Law Yee-Song, Zhang Renshan, Guan Xiaoqian, Cheng Shifeng, Sun Feng, Duncan Owen, Murcha Monika W, Whelan James, Lim Boon Leong
School of Biological Sciences, University of Hong Kong, Pokfulam, Hong Kong, China (Y.-S.L., R.Z., X.G., S.C., F.S., B.L.L.);Australian Research Council Centre of Excellence in Plant Energy Biology, University of Western Australia, Crawley, Western Australia 6009, Australia (O.D., M.W.M.);Department of Animal, Plant, and Soil Science, School of Life Science, Australian Research Council Centre of Excellence in Plant Energy Biology, La Trobe University, Bundoora, Victoria 3086, Australia (J.W.); andState Key Laboratory of Agrobiotechnology, Chinese University of Hong Kong, Shatin, Hong Kong, China (B.L.L.).
School of Biological Sciences, University of Hong Kong, Pokfulam, Hong Kong, China (Y.-S.L., R.Z., X.G., S.C., F.S., B.L.L.);Australian Research Council Centre of Excellence in Plant Energy Biology, University of Western Australia, Crawley, Western Australia 6009, Australia (O.D., M.W.M.);Department of Animal, Plant, and Soil Science, School of Life Science, Australian Research Council Centre of Excellence in Plant Energy Biology, La Trobe University, Bundoora, Victoria 3086, Australia (J.W.); andState Key Laboratory of Agrobiotechnology, Chinese University of Hong Kong, Shatin, Hong Kong, China (B.L.L.)
Plant Physiol. 2015 Oct;169(2):1344-55. doi: 10.1104/pp.15.01115. Epub 2015 Aug 24.

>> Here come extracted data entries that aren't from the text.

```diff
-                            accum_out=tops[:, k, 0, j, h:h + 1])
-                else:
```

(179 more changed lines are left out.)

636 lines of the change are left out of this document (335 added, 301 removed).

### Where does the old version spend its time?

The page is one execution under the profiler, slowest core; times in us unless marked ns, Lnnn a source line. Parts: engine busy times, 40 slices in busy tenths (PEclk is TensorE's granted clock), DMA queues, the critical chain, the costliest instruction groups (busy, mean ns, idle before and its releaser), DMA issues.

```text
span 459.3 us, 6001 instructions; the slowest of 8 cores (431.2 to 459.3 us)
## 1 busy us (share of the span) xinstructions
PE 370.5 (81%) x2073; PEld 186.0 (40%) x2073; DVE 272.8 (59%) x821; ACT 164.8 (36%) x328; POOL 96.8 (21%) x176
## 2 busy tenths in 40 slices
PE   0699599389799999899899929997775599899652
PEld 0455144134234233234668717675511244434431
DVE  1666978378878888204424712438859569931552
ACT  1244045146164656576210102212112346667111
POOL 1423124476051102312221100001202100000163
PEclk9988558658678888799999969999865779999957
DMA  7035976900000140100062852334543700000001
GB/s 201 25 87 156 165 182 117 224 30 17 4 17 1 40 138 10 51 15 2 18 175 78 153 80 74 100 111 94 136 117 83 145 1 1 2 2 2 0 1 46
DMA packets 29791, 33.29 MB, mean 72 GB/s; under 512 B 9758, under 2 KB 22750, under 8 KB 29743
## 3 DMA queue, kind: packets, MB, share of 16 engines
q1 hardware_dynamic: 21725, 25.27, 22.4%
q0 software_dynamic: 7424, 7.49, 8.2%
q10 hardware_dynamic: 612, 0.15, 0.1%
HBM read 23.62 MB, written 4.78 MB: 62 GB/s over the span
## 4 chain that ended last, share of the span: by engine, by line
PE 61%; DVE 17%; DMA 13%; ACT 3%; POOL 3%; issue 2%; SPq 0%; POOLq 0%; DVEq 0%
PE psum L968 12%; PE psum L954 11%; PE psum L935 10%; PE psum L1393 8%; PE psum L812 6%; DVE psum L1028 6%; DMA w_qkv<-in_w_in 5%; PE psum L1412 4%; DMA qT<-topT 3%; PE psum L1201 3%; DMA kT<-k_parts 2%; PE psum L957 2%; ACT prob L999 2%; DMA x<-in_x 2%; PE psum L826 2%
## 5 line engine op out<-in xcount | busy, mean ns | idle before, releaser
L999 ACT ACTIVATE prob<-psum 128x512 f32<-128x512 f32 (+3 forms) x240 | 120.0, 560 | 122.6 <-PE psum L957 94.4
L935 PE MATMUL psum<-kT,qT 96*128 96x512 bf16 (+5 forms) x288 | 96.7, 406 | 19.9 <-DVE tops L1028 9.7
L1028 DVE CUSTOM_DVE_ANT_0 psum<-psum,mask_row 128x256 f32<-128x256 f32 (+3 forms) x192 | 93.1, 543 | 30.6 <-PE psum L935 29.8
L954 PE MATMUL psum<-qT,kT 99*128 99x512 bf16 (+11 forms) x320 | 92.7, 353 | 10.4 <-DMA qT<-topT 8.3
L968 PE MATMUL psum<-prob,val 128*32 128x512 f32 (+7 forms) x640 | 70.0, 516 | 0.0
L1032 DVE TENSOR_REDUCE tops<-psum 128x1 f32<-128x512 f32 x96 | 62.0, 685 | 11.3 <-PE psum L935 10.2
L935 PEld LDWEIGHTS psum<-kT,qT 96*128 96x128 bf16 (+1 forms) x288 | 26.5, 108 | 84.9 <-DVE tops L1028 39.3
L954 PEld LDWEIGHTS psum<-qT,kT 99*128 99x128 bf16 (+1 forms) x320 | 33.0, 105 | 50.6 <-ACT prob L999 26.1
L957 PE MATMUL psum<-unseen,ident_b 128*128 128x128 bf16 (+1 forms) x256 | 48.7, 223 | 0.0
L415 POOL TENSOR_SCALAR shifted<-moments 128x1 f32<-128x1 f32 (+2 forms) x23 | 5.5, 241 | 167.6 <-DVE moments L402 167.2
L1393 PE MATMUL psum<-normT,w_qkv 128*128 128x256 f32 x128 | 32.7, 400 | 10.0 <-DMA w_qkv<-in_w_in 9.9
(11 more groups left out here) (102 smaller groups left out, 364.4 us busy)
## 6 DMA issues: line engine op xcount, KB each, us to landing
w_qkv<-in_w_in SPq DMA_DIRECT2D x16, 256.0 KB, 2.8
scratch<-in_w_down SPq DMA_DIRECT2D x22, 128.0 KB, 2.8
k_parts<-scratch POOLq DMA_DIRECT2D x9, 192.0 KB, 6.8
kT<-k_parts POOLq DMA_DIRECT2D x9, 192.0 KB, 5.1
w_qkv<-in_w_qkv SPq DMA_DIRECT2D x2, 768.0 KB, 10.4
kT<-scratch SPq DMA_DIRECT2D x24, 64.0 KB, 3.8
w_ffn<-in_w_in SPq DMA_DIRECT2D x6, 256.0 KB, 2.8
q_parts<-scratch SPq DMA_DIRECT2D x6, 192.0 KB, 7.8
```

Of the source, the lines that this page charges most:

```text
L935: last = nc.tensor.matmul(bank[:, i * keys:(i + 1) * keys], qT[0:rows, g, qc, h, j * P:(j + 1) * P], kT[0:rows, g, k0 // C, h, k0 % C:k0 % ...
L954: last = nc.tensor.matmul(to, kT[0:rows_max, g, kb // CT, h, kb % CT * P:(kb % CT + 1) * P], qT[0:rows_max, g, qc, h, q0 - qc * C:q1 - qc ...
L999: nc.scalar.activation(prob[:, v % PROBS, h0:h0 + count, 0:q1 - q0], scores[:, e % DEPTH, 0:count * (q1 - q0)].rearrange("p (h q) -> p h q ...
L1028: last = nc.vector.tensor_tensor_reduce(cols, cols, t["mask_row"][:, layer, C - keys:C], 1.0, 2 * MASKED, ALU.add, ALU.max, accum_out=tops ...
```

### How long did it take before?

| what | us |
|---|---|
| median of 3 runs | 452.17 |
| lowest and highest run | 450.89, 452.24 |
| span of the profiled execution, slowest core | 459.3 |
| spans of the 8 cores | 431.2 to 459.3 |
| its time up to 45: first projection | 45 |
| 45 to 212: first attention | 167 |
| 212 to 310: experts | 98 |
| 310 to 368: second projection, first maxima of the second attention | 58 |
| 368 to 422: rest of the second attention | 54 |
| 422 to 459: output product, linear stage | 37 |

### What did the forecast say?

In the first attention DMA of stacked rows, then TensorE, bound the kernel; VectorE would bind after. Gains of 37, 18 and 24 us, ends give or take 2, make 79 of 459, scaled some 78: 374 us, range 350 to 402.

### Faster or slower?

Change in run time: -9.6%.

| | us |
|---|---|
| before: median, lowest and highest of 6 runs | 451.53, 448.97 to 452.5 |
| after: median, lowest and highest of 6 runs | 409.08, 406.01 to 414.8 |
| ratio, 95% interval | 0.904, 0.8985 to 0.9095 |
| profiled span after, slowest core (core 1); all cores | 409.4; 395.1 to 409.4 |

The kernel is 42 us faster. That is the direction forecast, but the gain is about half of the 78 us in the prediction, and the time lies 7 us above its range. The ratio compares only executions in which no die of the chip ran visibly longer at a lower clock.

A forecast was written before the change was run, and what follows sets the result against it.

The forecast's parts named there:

The nucleus-encoded mitochondria-targeted proteins, multiple organellar RNA editing factors (MORF3, MORF5, and MORF6), interact with Arabidopsis (Arabidopsis thaliana) PURPLE ACID PHOSPHATASE2 (AtPAP2) located on the chloroplast and mitochondrial outer membranes in a presequence-dependent manner. Phosphorylation of the presequence of the precursor MORF3 (pMORF3) by endogenous kinases in wheat germ translation lysate, leaf extracts, or STY kinases, but not in rabbit reticulocyte translation lysate, resulted in the inhibition of protein import into mitochondria. This inhibition of import could be overcome by altering threonine/serine residues to alanine on the presequence, thus preventing phosphorylation. Phosphorylated pMORF3, but not the phosphorylation-deficient pMORF3, can form a complex with 14-3-3 proteins and HEAT SHOCK PROTEIN70. The phosphorylation-deficient mutant of pMORF3 also displayed faster rates of import when translated in wheat germ lysates. Mitochondria isolated from plants with altered amounts of AtPAP2 displayed altered protein import kinetics. The import rate of pMORF3 synthesized in wheat germ translation lysate into pap2 mitochondria was slower than that into wild-type mitochondria, and this rate disparity was not seen for pMORF3 synthesized in rabbit reticulocyte translation lysate, the latter translation lysate largely deficient in kinase activity. Taken together, these results support a role for the phosphorylation and dephosphorylation of pMORF3 during the import into plant mitochondria. These results suggest that kinases, possibly STY kinases, and AtPAP2 are involved in the import of protein into both mitochondria and chloroplasts and provide a mechanism by which the import of proteins into both organelles may be coordinated.
细胞核编码的线粒体靶向蛋白,即多种细胞器RNA编辑因子(MORF3、MORF5和MORF6),以前序列依赖的方式与位于叶绿体和线粒体外膜上的拟南芥紫色酸性磷酸酶2(AtPAP2)相互作用。小麦胚翻译裂解物、叶片提取物或STY激酶中的内源性激酶可使前体MORF3(pMORF3)的前序列发生磷酸化,但兔网织红细胞翻译裂解物中不会,这种磷酸化导致蛋白质向线粒体的导入受到抑制。通过将前序列上的苏氨酸/丝氨酸残基替换为丙氨酸来防止磷酸化,可克服这种导入抑制。磷酸化的pMORF3而非磷酸化缺陷型的pMORF3能与14-3-3蛋白和热休克蛋白70形成复合物。pMORF3的磷酸化缺陷型突变体在小麦胚裂解物中翻译时也表现出更快的导入速率。从AtPAP2含量改变的植物中分离出的线粒体显示出改变的蛋白质导入动力学。在小麦胚翻译裂解物中合成的pMORF3导入pap2线粒体的速率比导入野生型线粒体的速率慢,而在兔网织红细胞翻译裂解物中合成的pMORF3则未观察到这种速率差异,后者翻译裂解物中激酶活性基本缺失。综上所述,这些结果支持pMORF3在导入植物线粒体过程中磷酸化和去磷酸化的作用。这些结果表明,激酶(可能是STY激酶)和AtPAP2参与蛋白质向线粒体和叶绿体的导入,并提供了一种协调蛋白质向这两种细胞器导入的机制。